Daniel Miller is charged with criminal sexual assault and is being held at the Nassau County Correctional Center. Bail was set at one million dollars cash or, in the alternative, two million dollars bond. (Pet. ¶¶ 6, 9.) Petitioners claim that this bail is excessive in light of, among other things, the weakness of the prosecution's case (see id. ¶¶ 20-22) and Daniel's role as caregiver to his sister Ann Miller (Mary Miller Aff. ¶ 14). On the latter point, Petitioners explain that Ann is 60 years old, legally blind, and suffering from kidney failure. (Id. ¶ 7.) Daniel cares for Ann and is the only family member available to transport her to her dialysis appointments. (Id. ¶ 14.) Petitioners further explain that Daniel is a possible kidney donor for Ann (id. ¶ 9) and is also responsible for taking care of Mary Miller, his 80-year-old mother (id. ¶ 23(g)). Mary suffered a stroke and depends on Daniel for food shopping, physical assistance, and financial support. (Id.)

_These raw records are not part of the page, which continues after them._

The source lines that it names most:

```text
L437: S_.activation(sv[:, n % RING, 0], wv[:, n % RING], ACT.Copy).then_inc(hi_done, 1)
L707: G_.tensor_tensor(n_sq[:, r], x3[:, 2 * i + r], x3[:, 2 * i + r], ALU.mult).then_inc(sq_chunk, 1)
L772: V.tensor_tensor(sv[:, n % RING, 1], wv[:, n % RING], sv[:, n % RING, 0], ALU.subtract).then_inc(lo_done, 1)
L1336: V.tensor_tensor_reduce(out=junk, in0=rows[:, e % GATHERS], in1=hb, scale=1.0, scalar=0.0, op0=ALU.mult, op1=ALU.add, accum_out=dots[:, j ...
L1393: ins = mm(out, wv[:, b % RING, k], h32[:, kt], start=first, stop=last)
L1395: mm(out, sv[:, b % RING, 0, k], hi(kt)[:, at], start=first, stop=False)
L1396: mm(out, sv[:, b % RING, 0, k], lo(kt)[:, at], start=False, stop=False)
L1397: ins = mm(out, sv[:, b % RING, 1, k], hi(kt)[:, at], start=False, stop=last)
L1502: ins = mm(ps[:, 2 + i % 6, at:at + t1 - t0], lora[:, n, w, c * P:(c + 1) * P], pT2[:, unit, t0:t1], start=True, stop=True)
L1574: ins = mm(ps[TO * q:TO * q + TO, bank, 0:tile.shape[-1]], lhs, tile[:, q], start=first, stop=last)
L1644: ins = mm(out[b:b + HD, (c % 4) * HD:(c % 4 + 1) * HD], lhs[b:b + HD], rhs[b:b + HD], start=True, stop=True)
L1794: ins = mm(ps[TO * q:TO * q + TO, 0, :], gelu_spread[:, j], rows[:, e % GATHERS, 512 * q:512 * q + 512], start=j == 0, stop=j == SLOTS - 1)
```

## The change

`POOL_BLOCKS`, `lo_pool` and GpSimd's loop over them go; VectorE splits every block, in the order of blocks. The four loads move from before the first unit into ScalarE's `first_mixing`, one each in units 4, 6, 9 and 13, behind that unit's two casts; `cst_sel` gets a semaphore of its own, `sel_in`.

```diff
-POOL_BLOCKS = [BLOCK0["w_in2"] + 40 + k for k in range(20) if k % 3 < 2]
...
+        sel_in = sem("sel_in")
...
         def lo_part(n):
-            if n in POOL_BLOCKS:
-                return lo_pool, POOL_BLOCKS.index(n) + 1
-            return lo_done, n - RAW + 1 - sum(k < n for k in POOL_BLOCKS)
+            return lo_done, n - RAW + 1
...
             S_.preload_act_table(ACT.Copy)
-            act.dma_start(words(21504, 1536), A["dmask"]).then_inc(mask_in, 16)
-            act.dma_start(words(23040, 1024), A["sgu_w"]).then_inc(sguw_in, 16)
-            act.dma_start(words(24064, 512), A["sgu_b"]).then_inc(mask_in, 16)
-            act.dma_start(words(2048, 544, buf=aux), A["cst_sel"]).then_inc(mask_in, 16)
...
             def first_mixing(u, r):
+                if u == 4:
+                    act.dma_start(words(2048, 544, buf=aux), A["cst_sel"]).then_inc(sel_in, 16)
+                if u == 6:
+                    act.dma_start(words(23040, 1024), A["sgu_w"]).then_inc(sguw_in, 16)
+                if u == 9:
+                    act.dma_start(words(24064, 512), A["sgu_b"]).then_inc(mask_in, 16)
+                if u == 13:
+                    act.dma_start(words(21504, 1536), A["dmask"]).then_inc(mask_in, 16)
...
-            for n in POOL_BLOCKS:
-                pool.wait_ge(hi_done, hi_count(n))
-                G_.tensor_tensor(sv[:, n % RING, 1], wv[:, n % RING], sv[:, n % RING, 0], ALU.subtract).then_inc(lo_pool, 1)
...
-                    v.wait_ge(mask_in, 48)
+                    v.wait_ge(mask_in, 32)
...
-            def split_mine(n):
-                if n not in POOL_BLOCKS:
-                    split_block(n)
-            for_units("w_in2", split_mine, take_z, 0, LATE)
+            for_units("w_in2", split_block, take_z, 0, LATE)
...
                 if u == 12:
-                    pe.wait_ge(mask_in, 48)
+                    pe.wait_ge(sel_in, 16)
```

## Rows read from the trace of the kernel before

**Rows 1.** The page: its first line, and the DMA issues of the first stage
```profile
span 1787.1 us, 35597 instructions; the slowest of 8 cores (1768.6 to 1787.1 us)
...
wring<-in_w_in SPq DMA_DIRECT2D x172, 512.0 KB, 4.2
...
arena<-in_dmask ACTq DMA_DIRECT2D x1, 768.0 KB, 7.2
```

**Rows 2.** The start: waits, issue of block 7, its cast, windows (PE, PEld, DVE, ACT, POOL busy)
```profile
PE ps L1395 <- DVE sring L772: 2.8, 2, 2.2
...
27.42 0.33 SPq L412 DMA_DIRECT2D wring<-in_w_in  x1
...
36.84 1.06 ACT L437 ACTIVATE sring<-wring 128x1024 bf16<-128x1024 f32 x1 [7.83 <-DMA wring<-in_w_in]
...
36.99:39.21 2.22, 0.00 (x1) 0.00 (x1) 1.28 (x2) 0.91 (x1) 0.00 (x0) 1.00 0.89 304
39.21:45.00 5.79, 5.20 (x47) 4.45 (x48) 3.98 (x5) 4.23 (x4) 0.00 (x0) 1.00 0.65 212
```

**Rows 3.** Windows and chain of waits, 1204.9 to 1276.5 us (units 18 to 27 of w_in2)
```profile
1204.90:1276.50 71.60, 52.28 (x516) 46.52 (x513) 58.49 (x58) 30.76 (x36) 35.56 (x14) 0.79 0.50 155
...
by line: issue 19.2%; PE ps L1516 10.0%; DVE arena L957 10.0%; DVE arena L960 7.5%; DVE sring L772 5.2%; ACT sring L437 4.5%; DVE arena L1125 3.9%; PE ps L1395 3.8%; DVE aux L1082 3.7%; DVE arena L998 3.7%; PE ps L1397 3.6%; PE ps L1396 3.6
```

Petitioners filed their Petition on May 18, 2012 but did not include either the five dollar filing fee or an application to proceed in forma pauperis. The Clerk of the Court sent Petitioners a "Notice of Deficient Filing" on the same day. Petitioners paid the filing fee on May 24, 2012, and an entry memorializing the payment was docketed on June 4, 2012.

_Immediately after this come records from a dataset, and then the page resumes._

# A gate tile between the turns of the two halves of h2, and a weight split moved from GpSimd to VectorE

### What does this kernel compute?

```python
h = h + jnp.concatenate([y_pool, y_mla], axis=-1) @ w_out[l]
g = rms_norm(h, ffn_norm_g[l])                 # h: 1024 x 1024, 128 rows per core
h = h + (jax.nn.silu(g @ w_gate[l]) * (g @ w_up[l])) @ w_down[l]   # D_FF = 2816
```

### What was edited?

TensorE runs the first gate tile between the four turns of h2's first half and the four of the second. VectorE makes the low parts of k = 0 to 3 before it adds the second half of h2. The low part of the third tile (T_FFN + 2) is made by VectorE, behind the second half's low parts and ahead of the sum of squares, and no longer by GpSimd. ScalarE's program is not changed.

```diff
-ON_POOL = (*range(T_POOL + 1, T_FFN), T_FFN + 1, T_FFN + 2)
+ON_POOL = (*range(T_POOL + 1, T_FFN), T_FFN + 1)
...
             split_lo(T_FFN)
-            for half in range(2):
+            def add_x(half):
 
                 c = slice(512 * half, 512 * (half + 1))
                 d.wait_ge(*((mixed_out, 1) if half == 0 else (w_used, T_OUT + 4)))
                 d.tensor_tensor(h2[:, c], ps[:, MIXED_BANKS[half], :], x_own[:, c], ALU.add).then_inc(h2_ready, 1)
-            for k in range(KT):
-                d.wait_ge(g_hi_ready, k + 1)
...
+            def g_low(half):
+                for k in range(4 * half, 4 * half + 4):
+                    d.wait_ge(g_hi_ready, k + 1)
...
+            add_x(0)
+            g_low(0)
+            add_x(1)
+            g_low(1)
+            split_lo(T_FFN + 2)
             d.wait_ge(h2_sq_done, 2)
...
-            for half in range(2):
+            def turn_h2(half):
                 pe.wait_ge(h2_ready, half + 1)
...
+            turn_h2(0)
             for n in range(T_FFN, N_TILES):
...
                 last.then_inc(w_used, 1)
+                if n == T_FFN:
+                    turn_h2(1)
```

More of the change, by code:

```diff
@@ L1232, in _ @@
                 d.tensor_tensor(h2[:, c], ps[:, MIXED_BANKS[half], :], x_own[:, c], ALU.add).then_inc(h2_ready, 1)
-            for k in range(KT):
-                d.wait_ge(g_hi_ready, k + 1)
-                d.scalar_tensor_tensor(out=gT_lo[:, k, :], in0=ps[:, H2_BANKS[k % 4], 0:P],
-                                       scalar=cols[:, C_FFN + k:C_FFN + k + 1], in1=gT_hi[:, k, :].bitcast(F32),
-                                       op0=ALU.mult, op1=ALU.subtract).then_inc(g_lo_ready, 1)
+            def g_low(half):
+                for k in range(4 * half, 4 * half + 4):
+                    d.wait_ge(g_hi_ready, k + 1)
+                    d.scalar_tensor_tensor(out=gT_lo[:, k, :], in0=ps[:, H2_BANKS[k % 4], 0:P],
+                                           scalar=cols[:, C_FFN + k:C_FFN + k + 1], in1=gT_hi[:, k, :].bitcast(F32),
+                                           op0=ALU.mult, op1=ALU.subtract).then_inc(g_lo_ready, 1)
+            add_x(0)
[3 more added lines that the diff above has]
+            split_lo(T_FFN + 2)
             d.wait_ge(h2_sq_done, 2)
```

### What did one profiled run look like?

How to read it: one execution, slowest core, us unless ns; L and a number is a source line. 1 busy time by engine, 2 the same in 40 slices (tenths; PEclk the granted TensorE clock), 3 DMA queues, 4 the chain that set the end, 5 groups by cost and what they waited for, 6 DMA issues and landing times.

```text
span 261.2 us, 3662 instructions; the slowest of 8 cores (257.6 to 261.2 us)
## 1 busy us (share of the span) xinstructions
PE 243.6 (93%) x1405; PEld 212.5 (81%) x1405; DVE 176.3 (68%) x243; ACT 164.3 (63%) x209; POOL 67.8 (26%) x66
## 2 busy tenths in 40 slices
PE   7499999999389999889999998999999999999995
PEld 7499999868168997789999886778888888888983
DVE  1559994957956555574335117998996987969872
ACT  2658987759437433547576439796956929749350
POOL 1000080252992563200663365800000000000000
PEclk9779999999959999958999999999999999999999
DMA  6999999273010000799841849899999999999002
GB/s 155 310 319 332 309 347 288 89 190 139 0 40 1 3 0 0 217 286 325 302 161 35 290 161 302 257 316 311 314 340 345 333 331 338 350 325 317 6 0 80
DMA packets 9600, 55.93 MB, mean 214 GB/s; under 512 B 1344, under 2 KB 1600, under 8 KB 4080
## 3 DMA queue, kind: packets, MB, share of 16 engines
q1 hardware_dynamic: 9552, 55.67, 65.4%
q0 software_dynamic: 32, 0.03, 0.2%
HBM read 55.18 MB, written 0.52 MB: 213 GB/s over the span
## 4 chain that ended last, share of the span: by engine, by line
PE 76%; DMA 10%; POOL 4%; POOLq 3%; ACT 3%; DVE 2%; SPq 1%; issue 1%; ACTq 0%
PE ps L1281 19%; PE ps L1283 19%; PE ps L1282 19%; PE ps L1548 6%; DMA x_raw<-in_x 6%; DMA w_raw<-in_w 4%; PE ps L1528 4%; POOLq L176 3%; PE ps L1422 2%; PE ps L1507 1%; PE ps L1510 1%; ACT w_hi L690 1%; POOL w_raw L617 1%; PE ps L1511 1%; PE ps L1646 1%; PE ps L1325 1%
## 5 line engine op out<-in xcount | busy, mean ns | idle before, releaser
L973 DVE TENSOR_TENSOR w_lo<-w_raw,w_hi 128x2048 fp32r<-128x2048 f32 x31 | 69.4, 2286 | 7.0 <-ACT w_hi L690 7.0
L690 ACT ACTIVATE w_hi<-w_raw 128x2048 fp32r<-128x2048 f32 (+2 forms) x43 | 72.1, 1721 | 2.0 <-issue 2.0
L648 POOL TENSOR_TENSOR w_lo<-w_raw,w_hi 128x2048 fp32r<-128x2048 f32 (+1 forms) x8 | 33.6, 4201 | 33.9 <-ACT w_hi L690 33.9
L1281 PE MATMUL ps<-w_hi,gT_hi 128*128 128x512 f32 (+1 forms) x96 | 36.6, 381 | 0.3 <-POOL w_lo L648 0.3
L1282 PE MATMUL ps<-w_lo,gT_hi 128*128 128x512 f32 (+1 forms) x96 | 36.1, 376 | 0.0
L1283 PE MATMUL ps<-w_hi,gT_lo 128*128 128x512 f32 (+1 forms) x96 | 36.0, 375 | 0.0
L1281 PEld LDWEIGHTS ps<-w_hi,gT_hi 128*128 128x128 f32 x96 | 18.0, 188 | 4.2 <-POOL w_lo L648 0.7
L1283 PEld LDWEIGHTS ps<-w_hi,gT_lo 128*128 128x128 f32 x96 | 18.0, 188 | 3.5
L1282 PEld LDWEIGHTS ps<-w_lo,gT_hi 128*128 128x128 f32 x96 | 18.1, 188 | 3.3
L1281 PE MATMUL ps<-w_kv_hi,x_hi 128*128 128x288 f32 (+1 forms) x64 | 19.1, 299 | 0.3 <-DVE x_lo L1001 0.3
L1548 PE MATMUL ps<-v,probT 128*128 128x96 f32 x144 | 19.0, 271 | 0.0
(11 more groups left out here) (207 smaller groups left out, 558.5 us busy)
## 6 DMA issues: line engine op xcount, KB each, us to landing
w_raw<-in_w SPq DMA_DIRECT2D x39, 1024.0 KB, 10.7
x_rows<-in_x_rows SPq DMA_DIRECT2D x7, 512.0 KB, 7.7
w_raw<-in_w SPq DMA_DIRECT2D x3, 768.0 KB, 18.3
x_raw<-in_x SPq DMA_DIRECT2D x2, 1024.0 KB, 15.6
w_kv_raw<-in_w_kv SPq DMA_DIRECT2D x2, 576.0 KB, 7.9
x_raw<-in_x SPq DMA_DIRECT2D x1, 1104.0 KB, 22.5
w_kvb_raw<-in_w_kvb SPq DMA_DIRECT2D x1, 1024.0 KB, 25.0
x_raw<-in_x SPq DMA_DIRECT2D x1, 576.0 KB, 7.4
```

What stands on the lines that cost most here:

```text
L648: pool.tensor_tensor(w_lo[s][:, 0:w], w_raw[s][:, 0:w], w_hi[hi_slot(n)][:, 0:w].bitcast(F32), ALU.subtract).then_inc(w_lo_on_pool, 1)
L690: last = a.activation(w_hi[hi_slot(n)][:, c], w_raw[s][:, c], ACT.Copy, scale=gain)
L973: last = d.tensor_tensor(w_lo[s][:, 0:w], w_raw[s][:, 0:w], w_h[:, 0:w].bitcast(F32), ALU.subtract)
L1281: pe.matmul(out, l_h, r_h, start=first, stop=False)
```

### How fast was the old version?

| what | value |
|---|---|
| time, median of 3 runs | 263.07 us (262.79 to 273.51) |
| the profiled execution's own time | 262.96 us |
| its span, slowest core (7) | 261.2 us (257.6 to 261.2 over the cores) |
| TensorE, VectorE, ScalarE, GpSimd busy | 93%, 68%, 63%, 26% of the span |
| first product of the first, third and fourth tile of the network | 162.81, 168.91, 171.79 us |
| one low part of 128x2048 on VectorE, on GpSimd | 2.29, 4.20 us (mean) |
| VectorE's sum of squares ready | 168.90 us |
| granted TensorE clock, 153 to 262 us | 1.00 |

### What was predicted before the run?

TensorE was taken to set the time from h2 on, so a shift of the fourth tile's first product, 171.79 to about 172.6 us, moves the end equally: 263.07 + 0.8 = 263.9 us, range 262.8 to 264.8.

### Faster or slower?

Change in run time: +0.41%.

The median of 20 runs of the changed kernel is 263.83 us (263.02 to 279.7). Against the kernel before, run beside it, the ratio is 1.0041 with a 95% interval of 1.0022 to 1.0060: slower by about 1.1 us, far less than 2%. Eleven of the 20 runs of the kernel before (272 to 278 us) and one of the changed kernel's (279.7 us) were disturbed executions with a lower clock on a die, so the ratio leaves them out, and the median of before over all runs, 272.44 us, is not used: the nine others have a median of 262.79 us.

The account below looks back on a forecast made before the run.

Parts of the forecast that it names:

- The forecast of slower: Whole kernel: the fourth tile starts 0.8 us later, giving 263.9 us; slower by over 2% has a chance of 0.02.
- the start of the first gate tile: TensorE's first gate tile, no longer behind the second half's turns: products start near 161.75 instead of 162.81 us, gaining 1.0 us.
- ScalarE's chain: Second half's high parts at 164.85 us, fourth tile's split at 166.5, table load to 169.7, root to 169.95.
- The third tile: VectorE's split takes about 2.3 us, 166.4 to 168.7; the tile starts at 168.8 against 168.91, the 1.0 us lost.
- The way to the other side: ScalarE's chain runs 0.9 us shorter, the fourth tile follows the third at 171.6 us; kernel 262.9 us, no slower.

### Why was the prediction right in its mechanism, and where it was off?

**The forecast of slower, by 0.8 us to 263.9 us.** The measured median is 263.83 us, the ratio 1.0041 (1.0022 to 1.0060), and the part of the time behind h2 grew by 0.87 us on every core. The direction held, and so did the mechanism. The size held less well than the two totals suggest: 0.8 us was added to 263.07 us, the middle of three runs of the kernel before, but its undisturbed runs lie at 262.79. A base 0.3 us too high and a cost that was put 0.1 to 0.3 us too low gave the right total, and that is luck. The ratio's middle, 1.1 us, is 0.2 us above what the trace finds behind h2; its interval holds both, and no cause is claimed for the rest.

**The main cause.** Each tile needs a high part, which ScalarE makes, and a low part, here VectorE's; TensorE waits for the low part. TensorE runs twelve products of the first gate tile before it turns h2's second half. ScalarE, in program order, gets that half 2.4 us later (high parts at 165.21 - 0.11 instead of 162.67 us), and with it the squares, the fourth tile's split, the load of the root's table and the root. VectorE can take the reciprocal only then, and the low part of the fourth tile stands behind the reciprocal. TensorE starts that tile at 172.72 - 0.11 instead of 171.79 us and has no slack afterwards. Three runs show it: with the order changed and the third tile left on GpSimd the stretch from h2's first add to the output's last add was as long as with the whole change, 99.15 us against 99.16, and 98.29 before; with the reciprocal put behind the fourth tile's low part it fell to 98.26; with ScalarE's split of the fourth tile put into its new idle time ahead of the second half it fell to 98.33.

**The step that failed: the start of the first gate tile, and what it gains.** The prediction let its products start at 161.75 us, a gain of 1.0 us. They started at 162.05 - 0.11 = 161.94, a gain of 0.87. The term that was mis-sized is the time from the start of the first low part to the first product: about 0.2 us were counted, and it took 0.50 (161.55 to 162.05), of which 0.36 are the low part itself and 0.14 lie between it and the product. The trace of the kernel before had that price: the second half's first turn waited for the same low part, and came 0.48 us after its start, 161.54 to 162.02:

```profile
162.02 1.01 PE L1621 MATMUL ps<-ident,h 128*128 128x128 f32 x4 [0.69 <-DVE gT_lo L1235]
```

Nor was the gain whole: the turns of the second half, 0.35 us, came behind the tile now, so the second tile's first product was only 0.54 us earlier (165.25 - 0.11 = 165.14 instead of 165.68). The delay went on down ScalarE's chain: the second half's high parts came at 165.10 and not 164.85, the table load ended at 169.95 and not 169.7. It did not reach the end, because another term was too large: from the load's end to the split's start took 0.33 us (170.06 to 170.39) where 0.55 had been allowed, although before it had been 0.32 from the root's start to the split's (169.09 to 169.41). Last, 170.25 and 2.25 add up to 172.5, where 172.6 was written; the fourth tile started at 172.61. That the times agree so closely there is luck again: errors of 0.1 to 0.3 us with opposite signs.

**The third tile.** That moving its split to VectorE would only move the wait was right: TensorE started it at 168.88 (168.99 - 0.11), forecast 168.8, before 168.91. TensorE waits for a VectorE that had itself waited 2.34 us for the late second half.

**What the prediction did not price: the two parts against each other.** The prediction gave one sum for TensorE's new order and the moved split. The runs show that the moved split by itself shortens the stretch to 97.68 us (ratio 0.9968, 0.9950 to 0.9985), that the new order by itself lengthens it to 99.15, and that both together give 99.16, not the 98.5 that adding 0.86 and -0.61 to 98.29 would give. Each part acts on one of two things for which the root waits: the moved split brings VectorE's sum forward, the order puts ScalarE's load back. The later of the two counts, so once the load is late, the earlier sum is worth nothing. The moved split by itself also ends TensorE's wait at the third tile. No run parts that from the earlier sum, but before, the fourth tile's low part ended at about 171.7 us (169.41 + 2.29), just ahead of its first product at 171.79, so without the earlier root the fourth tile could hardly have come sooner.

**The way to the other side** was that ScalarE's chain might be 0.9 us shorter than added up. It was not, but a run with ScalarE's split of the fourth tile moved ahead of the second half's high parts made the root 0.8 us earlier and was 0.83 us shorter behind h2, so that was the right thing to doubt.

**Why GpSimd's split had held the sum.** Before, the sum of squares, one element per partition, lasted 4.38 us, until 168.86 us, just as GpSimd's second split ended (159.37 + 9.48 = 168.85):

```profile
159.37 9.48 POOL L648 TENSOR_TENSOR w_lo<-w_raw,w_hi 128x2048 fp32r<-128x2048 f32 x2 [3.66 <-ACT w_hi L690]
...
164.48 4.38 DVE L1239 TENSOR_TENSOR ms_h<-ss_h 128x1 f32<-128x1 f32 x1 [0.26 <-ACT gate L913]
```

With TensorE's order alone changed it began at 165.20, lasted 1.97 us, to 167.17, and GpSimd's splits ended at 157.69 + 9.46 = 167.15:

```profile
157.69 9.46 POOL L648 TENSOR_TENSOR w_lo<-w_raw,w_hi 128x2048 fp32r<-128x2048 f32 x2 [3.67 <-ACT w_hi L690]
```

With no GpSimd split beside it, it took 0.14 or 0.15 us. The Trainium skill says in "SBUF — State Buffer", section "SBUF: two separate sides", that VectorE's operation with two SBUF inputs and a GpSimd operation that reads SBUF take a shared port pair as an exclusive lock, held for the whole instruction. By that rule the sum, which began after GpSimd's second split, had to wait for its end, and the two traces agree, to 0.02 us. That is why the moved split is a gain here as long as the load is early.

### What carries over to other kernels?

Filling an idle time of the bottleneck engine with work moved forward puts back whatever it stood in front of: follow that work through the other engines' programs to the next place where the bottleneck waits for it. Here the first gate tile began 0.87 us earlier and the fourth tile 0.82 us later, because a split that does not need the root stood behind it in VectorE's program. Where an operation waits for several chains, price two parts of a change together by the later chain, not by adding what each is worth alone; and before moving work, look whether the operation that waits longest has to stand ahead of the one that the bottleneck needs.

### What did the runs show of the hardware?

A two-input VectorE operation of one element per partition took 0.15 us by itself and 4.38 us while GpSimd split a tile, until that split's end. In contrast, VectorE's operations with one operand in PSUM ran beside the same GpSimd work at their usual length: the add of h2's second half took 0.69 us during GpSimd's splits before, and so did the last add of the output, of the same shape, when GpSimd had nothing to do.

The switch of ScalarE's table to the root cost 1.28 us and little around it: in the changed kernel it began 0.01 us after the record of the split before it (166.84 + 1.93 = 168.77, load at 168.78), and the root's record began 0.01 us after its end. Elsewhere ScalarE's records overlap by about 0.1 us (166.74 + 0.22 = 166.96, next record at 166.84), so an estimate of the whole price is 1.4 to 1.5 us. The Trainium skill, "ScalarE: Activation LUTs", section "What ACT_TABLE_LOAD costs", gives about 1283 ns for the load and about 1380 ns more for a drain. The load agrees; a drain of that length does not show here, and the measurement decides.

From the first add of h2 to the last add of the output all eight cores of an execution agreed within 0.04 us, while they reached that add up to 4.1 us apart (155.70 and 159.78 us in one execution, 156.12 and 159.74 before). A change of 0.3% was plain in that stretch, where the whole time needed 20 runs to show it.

Petitioners seek habeas relief on the ground that Daniel Miller is being held on excessive bail in violation of the Eighth Amendment. Without reaching whether Mary and Ann Miller have adequately demonstrated standing as Daniel's "next friends," see Clark v. Burge, No. 06-CV-0658, 2007 WL 1199475, at *2 (W.D.N.Y. Apr. 19, 2007), the Court concludes sua sponte that Petitioners' application must be denied for failure to exhaust their claim in state court, see King v. DeMarco, No. 11-CV-2000, 2011 WL 3471548, at *1 (E.D.N.Y. Aug. 3, 2011) (dismissing an excessive bail habeas petition for failure to exhaust). Whether seeking relief under 28 U.S.C. § 2241 or § 2254, prisoners challenging their state court detention are required to exhaust state remedies before their petitions will be considered. Id. New York's Article 70--the state law habeas statute--is the vehicle for prisoners to present their Eighth Amendment excessive bail claims to a state court. See id.; Garson v. Perlman, 541 F. Supp. 2d 515, 520 (E.D.N.Y. 2008). Petitioners have not sought Article 70 relief here because, in their view, state Supreme Court justices "repeatedly decline" to disturb orders from their colleagues on the criminal court bench. (See Pet. ¶ 17B). This is not a sufficient basis for the Court to excuse the exhaustion requirement.
Based on the foregoing discussion, Petitioners' application for habeas relief is DENIED WITHOUT PREJUDICE. Petitioners may renew their application following exhaustion. At that time, if appropriate, the Court will determine whether Ann and Mary Miller have standing as Daniel's "next friends."
The Clerk of the Court is respectfully directed to mail all three Petitioners a copy of this Order and to close this case.